An introduction to Window Functions in Apache Spark with Examples

8 min readNov 20, 2022

An introduction to Window functions in Apache Spark. Creating windows on data in Spark using partitioning and ordering clauses, and performing aggregations and ranking functions on them.

Introduction to Window Functions

Window functions in Apache Spark SQL are conceptually similar to the window functions in SQL — they divide the data into “windows” or bounds, and allow performing operations within those windows.

Background — Window Functions in SQL

As mentioned, window functions divide the data into windows, and allow performing operations within these windows.

Windows can be defined to be as large as the entire table, or smaller. Operations that can be performed can be aggregations, such as sum, maximum, average, or order based, such as rank, dense rank, running totals etc.

Defining Window bounds — Partition clause

Window bounds can be specified by using a partition clause, which is similar to a group by clause in SQL. If a partition clause is not specified, the entire data set becomes one partition.

Within each window, the data can be ordered using the order by function. Ordering of data is compulsory to run functions such as rank, dense rank. In other functions such as sum, average, order by is not required.

Two windows — partitioned by Groping Column 1

Alternatively, for running aggregates, such as running sum, sliding windows can be defined using a window definition relative to each row. The following diagram represents a window of 3 rows — current row and preceding 2 rows.

Running aggregates including sum, maximum, minimum etc. can be performed over these windows. Running windows can also be specified without bounds, but ordering clause is necessary to determine the rows relative to each row.
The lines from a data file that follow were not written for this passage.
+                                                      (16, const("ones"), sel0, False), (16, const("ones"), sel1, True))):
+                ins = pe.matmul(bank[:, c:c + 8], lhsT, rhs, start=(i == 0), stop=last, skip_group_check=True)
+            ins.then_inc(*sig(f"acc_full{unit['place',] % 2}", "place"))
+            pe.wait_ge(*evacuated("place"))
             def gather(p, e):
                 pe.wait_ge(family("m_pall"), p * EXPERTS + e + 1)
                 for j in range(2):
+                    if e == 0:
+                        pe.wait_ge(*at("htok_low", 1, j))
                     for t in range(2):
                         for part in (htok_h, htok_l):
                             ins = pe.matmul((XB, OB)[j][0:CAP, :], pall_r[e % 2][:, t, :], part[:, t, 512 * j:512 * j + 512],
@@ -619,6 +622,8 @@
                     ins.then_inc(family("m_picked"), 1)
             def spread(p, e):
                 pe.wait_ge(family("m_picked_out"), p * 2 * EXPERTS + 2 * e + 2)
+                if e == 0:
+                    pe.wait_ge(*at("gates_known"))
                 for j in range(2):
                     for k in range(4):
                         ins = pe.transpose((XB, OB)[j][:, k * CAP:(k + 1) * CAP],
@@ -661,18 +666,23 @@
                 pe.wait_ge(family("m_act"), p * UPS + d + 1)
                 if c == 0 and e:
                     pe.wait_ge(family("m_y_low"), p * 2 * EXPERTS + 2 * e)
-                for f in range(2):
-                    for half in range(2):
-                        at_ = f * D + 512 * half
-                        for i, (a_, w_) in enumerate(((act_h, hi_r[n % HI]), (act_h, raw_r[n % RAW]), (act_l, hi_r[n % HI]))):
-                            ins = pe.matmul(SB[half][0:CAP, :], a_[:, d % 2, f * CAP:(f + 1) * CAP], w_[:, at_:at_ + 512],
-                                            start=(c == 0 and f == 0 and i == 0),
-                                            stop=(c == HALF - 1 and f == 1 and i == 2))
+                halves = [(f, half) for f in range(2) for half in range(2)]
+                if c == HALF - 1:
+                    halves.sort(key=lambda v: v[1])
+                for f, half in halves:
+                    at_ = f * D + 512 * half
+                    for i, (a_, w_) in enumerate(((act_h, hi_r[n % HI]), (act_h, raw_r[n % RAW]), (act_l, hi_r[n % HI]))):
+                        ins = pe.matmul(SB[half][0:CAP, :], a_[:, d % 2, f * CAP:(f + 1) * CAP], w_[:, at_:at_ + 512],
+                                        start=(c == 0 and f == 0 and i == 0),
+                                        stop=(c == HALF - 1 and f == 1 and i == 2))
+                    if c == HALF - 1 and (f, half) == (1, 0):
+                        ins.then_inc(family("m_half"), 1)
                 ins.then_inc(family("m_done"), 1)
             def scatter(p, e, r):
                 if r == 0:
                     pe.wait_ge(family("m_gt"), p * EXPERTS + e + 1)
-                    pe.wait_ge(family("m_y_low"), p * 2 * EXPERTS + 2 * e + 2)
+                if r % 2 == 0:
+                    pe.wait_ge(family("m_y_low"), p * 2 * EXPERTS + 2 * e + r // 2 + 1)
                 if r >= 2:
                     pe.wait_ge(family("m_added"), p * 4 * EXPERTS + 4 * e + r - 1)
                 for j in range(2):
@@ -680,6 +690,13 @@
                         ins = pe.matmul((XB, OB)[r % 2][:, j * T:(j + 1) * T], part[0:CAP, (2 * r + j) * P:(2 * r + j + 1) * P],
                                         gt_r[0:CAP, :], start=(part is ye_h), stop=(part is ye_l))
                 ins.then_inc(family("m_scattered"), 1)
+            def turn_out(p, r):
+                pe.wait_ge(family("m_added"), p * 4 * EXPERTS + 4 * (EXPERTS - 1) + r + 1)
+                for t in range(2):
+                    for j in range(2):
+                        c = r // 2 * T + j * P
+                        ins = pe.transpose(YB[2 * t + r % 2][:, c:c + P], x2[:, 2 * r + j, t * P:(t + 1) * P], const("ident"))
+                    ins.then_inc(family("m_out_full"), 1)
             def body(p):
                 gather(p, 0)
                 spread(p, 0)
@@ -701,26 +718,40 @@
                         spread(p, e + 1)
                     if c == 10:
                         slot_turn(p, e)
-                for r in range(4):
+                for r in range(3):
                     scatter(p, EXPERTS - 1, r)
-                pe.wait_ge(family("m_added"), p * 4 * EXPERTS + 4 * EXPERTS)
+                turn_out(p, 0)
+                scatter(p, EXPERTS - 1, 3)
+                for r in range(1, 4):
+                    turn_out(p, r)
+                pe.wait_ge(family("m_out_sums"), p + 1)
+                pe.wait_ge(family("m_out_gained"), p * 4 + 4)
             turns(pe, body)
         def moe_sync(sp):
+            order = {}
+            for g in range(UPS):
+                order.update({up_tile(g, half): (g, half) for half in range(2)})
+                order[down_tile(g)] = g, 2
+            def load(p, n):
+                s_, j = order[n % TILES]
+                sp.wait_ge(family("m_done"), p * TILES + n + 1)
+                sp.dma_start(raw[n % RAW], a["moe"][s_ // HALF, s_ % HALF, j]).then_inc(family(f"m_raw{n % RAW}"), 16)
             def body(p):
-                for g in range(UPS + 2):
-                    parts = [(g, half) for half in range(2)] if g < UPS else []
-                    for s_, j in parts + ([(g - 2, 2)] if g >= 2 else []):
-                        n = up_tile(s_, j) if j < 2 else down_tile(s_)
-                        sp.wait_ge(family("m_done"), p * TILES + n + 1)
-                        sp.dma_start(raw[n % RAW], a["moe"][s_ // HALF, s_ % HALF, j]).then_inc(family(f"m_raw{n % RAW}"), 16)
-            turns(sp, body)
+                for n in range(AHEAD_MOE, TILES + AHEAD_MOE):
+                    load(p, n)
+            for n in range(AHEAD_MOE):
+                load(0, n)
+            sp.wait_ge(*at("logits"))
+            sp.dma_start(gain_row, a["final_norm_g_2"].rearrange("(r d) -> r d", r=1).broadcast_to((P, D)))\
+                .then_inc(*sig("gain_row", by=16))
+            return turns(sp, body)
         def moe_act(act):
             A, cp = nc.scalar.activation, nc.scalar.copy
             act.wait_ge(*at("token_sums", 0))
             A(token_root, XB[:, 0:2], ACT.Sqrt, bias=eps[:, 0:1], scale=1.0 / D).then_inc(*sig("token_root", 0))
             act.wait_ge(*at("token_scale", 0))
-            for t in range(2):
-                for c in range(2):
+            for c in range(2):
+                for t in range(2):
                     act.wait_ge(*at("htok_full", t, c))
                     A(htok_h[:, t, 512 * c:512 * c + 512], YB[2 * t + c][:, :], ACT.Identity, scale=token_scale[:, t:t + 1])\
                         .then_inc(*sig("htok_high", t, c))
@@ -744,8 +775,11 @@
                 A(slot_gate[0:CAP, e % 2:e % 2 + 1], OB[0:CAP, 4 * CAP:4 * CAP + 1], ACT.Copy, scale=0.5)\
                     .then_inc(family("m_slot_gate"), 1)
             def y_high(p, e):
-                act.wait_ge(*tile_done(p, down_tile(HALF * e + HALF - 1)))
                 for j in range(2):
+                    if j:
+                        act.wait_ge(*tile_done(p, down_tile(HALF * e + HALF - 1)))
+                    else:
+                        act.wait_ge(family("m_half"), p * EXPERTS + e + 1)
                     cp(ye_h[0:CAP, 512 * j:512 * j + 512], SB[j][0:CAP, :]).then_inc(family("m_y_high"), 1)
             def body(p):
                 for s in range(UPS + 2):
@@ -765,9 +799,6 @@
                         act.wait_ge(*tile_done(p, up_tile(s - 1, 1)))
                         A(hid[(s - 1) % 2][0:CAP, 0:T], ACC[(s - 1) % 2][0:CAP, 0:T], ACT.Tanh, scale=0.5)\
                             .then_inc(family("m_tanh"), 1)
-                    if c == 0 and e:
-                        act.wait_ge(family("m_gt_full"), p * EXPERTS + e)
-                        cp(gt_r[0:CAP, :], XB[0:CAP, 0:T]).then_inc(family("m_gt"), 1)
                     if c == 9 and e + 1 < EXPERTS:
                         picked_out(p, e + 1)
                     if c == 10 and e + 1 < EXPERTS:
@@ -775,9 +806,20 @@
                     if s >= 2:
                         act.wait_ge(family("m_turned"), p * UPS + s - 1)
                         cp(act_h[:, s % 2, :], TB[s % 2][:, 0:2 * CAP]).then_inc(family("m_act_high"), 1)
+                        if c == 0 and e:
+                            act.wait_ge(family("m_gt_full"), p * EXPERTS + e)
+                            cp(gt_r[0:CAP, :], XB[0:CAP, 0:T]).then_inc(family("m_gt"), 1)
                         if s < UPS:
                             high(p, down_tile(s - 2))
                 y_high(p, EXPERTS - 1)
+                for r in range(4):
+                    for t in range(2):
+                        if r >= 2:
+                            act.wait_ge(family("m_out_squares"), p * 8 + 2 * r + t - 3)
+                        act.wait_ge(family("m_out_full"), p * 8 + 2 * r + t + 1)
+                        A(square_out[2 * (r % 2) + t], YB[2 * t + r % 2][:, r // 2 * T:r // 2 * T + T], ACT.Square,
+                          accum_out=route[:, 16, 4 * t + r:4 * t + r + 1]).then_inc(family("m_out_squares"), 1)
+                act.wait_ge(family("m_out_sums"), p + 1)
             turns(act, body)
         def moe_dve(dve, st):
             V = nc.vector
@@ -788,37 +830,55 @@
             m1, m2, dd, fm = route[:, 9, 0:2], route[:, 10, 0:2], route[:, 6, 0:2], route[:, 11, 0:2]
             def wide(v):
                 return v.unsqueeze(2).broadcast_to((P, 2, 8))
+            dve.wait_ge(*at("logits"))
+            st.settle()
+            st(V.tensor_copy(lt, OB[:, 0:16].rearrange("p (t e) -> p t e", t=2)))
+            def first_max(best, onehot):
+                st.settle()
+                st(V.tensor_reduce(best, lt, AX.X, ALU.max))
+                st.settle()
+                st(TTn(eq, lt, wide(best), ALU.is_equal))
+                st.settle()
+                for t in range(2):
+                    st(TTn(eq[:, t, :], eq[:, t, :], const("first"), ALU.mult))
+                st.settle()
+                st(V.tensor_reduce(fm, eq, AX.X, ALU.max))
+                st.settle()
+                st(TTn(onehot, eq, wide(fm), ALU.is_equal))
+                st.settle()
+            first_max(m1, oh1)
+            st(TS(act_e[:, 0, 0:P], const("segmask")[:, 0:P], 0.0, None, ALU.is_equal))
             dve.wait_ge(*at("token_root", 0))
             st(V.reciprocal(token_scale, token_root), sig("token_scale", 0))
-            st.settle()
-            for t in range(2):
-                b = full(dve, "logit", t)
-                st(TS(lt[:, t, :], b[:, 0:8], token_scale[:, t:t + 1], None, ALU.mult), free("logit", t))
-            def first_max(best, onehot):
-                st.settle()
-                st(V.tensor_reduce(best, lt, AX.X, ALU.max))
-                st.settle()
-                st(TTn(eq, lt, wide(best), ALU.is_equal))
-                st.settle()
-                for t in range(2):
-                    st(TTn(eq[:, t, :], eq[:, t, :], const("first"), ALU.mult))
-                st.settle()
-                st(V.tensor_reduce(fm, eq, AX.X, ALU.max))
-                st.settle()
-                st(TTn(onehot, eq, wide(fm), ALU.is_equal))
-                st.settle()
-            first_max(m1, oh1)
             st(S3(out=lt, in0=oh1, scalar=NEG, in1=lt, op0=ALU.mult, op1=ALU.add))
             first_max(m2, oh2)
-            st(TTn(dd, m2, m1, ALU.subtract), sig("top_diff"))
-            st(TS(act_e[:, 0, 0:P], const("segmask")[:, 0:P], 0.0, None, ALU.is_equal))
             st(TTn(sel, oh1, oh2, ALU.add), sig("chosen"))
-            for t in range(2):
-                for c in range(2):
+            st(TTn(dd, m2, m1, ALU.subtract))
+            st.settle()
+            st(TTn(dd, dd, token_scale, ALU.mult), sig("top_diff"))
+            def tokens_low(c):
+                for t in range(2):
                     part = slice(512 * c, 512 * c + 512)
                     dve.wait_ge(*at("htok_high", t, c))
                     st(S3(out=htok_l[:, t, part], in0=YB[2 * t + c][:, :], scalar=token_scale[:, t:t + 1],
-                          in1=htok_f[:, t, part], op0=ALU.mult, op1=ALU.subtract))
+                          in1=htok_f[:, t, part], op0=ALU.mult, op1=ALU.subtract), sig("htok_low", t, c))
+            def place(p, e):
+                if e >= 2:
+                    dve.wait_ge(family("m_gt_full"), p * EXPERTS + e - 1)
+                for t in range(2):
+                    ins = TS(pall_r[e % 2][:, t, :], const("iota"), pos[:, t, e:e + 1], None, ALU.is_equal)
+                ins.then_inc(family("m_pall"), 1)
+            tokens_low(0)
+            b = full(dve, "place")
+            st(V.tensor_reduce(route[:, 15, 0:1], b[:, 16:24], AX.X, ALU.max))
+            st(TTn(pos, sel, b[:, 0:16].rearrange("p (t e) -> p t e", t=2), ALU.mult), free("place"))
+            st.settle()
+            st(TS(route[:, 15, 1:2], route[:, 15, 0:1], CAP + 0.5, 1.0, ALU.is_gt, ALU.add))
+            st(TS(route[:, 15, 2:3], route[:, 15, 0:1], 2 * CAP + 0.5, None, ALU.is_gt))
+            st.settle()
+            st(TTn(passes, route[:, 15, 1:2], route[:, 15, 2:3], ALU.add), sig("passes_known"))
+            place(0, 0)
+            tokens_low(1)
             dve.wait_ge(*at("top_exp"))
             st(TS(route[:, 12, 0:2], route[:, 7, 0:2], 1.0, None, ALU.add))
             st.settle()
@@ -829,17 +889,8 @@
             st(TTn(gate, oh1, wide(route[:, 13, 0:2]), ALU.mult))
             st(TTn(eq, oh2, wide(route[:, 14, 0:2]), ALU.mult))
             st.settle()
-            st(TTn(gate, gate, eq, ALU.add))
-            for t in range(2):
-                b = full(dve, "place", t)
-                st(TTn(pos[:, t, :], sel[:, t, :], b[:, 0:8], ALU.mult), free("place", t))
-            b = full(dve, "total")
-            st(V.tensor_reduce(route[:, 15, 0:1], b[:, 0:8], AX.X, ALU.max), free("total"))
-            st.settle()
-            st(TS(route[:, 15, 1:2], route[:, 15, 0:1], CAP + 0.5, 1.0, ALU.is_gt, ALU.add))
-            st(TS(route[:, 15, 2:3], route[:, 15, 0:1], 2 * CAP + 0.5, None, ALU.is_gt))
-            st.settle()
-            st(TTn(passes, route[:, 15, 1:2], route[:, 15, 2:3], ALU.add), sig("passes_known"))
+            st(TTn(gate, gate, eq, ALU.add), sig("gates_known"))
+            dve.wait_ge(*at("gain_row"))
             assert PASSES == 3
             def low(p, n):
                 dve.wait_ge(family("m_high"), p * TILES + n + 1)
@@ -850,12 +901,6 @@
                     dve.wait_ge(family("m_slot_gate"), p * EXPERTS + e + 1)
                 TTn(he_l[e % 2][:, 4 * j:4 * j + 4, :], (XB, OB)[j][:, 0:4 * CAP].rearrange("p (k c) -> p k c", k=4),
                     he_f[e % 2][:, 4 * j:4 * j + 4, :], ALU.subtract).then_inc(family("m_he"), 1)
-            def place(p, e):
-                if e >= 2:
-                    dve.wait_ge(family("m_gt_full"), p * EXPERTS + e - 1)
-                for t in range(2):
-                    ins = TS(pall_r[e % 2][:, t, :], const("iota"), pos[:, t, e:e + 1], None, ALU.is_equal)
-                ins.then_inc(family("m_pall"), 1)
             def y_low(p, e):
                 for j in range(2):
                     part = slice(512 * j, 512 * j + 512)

A good reference article I have found about Window functions in SQL is:

5 Practical Examples of Using ROWS BETWEEN in SQL

SQL window functions are tremendously useful for calculating complex aggregations like moving averages or running…

learnsql.com

Window Function in Apache Spark

Window functions in Apache Spark are similar to the window functions in SQL. They create bounds on the data, and perform operations within the scope of those bounds.

Defining the Window

In Spark, a Window can be defined by using the pyspark.sql.Window class in PySpark, or using the org.apache.spark.sql.expressions.Window in the Spark API in Scala/Java.

Because the code examples in this article are in Python, going forward, we’ll refer to the PySpark API only. Reference Spark documentation on pyspark.sql.Window class:

pyspark.sql.Window - PySpark 3.3.1 documentation

When ordering is not defined, an unbounded window frame (rowFrame, unboundedPreceding, unboundedFollowing) is used by…

spark.apache.org

Defining the window involves specifying the following:

partition clause
order clause
bounds clause

All three are optional, and which one is necessary for a particular situation depends on the operations that are performed on the window. For example, the rank function needs an order, therefore, it requires an order clause to be present in the window definition.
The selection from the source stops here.